CINCINNATI, OHIO, September 20, 2017 - Multi-Color Corporation (NASDAQ: LABL) announced today that it has agreed to sell $600 million aggregate principal amount (representing a $120 million increase in principal amount from the previously announced private offering) of its 4.875% senior notes due 2025 in a private offering. Multi-Color intends to close the transaction on or around October 4, 2017. The gross proceeds of the notes offering (plus an amount related to interest that would accrue on the notes through a specified date) will initially be deposited in an escrow account pending satisfaction of certain conditions, including consummation of the acquisition of the Labels Division of Constantia Flexibles GmbH. Upon satisfaction of the escrow conditions, Multi-Color intends to apply the net proceeds of the sale of the notes, in part, to (i) repay outstanding borrowings under its existing senior secured revolving credit facilities, (ii) fund part of the cash portion of the purchase price payable in connection with the consummation of the Constantia Labels acquisition, and (iii) pay fees and expenses in connection with consummation of the Constantia Labels acquisition, entering into certain senior secured credit facilities and the offering of the notes. Multi-Color currently intends to enter into a new credit agreement pursuant to which Multi-Color will borrow under revolving credit facilities, a term loan A facility and a term loan B facility concurrently with the closing of the Constantia Labels acquisition.
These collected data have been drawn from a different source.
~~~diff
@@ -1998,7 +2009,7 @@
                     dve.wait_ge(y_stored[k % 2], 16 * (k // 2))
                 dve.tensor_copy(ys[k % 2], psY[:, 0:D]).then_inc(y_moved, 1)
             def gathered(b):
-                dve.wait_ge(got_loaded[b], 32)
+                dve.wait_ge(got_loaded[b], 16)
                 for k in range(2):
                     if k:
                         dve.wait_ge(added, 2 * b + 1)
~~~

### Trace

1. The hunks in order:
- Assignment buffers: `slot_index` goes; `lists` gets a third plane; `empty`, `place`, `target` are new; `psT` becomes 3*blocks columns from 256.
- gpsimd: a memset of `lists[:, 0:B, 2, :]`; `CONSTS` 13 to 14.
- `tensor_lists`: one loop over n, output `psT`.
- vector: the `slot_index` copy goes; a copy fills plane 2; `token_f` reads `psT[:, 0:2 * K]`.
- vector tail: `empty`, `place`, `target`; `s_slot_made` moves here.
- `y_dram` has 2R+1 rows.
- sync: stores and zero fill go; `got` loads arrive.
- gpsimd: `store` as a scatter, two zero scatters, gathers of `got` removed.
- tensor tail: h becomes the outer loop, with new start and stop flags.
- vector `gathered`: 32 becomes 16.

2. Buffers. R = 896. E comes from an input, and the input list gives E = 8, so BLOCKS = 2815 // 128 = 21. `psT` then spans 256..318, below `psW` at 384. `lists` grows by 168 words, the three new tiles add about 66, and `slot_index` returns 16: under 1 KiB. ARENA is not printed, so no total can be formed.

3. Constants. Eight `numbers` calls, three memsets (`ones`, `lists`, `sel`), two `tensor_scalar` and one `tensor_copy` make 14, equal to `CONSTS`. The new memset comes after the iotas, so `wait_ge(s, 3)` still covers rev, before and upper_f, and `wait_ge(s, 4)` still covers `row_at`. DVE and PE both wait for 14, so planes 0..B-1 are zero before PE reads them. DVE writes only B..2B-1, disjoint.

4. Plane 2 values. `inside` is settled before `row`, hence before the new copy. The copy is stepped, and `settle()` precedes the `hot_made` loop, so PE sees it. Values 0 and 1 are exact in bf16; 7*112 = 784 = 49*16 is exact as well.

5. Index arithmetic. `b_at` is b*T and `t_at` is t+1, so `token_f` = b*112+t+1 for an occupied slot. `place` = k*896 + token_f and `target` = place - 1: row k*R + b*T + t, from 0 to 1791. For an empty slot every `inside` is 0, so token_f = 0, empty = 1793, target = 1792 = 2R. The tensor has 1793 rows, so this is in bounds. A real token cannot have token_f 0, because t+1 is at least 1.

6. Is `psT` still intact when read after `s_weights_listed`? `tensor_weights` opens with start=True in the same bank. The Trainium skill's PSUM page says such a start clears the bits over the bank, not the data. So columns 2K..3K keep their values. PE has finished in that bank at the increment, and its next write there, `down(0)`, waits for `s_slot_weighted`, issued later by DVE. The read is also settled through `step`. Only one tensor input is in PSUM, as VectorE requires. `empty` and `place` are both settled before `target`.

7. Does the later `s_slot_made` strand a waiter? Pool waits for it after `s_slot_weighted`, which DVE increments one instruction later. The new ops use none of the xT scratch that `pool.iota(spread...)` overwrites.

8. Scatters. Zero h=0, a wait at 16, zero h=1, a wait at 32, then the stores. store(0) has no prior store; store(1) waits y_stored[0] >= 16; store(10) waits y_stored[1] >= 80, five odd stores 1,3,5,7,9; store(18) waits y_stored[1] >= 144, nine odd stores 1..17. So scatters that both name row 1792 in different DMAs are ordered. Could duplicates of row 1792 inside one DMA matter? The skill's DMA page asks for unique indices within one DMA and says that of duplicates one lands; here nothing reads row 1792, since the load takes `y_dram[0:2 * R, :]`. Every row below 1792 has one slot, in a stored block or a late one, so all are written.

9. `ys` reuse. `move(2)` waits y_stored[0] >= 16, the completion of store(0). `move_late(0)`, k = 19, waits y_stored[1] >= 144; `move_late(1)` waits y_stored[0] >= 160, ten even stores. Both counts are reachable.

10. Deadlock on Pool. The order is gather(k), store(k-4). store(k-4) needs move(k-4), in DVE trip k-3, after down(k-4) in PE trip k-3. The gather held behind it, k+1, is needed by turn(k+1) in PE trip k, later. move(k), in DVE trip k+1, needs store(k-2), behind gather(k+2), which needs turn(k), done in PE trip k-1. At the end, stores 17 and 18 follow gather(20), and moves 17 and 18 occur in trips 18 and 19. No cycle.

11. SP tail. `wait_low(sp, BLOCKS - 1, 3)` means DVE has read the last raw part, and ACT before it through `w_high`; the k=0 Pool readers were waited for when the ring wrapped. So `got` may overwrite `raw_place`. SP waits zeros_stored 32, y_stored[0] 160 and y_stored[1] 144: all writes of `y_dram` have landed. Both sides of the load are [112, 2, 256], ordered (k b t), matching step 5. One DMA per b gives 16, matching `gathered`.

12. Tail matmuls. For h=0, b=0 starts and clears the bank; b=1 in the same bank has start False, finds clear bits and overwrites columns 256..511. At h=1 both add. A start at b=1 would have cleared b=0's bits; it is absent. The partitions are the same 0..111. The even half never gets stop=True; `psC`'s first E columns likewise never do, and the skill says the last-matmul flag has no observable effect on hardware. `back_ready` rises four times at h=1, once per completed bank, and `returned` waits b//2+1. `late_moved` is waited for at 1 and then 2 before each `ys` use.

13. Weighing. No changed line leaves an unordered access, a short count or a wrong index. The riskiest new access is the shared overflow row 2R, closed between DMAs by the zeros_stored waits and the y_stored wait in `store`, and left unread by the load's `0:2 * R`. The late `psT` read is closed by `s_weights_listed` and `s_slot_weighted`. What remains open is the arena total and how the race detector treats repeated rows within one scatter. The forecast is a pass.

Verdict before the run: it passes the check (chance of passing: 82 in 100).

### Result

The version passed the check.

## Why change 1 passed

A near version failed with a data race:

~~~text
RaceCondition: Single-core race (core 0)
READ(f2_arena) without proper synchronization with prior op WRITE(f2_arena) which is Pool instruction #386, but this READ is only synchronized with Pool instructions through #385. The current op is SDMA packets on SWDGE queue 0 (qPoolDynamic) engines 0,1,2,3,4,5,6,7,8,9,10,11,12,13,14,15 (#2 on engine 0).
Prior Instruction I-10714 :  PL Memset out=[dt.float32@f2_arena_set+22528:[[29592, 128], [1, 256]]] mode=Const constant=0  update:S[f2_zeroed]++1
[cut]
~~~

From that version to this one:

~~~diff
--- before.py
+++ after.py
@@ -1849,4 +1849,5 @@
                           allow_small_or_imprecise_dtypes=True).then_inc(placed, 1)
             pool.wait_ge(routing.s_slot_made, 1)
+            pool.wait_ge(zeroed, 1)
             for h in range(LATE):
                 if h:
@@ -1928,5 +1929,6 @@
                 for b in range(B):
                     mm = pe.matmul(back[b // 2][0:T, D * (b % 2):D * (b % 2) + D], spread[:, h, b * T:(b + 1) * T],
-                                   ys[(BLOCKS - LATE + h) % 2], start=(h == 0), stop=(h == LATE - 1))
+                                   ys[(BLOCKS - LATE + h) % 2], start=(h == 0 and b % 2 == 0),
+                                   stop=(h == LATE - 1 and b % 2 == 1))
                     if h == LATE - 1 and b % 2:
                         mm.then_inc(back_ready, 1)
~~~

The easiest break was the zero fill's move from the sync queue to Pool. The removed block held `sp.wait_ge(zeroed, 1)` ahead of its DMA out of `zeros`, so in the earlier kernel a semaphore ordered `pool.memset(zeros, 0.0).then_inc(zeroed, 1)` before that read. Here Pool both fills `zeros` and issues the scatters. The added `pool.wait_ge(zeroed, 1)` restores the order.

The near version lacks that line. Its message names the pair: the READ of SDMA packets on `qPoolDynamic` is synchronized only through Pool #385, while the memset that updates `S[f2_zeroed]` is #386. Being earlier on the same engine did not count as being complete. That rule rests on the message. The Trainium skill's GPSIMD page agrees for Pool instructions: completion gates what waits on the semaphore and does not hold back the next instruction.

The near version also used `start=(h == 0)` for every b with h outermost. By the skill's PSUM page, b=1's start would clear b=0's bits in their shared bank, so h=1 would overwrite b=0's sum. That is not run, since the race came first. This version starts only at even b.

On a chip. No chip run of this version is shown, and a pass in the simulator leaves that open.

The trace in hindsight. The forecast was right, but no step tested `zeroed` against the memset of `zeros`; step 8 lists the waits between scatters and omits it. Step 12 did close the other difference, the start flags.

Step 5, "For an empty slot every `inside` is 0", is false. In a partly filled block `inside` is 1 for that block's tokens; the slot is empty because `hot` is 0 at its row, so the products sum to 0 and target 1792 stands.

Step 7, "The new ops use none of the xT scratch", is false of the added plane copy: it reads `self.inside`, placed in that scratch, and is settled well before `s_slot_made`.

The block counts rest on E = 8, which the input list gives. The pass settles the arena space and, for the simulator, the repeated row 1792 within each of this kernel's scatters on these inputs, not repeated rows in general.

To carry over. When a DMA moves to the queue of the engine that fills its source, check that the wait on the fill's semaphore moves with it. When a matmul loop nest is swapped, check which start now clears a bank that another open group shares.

The Company has also announced that it has modified the terms of its commenced syndication of a senior secured term loan B facility which will be a component of the $1,050 million senior secured credit facilities that the Company intends to negotiate and enter into in conjunction with the Constantia Labels acquisition. As they are proposed to be modified, the senior secured credit facilities are expected to be comprised of (i) a $400 million senior secured revolving credit facility, with a five-year maturity, (ii) a $150 million senior secured term loan A facility, with a five year maturity, and (iii) a $500 million senior secured term loan B facility, with a seven year maturity.

The notes have not been and will not be registered under the Securities Act of 1933, as amended, or applicable state or foreign securities laws, and will be offered only to qualified institutional buyers in reliance on Rule 144A and in offshore transactions pursuant to Regulation S under the Securities Act. Unless so registered, the notes shall not be offered or sold in any jurisdiction except pursuant to an exemption from the registration requirements of the Securities Act and applicable state and foreign securities laws.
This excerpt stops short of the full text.